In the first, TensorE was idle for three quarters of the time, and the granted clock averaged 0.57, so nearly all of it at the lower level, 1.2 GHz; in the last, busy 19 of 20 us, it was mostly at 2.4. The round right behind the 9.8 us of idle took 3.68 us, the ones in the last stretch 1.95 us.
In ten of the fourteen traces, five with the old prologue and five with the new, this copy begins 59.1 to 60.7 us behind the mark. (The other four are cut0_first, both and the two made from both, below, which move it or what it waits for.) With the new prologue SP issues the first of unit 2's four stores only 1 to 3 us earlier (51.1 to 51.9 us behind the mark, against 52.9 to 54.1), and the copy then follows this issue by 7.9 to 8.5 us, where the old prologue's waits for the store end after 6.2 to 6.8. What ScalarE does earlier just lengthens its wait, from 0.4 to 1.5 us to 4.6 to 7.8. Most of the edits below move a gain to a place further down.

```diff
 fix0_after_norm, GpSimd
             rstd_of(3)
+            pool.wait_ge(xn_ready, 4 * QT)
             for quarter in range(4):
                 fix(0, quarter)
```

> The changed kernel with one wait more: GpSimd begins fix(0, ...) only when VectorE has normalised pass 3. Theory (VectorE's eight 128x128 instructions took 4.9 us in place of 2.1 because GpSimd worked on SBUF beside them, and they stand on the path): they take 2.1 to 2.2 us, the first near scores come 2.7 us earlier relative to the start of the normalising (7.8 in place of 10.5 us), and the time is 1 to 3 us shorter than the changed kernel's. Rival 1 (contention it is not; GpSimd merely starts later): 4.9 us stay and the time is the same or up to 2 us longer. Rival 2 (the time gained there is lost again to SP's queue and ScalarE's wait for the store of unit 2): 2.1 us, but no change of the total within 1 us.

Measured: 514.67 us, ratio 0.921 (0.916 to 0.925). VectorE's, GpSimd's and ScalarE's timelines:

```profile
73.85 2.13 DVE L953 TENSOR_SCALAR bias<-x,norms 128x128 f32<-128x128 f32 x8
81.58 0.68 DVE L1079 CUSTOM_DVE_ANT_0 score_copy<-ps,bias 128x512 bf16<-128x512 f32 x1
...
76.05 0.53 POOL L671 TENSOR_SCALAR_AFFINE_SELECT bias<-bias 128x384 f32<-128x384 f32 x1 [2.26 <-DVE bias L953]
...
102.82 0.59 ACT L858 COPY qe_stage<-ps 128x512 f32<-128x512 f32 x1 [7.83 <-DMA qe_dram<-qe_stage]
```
# # #
Lines from the one with "Measured: 514.67 us, ratio" through the final line of the listing above should be duplicated word for word, and nothing else included.

### Result below
Measured: 514.67 us, ratio 0.921 (0.916 to 0.925). VectorE's, GpSimd's and ScalarE's timelines:

```profile
73.85 2.13 DVE L953 TENSOR_SCALAR bias<-x,norms 128x128 f32<-128x128 f32 x8
81.58 0.68 DVE L1079 CUSTOM_DVE_ANT_0 score_copy<-ps,bias 128x512 bf16<-128x512 f32 x1
...
76.05 0.53 POOL L671 TENSOR_SCALAR_AFFINE_SELECT bias<-bias 128x384 f32<-128x384 f32 x1 [2.26 <-DVE bias L953]
...
102.82 0.59 ACT L858 COPY qe_stage<-ps 128x512 f32<-128x512 f32 x1 [7.83 <-DMA qe_dram<-qe_stage]
```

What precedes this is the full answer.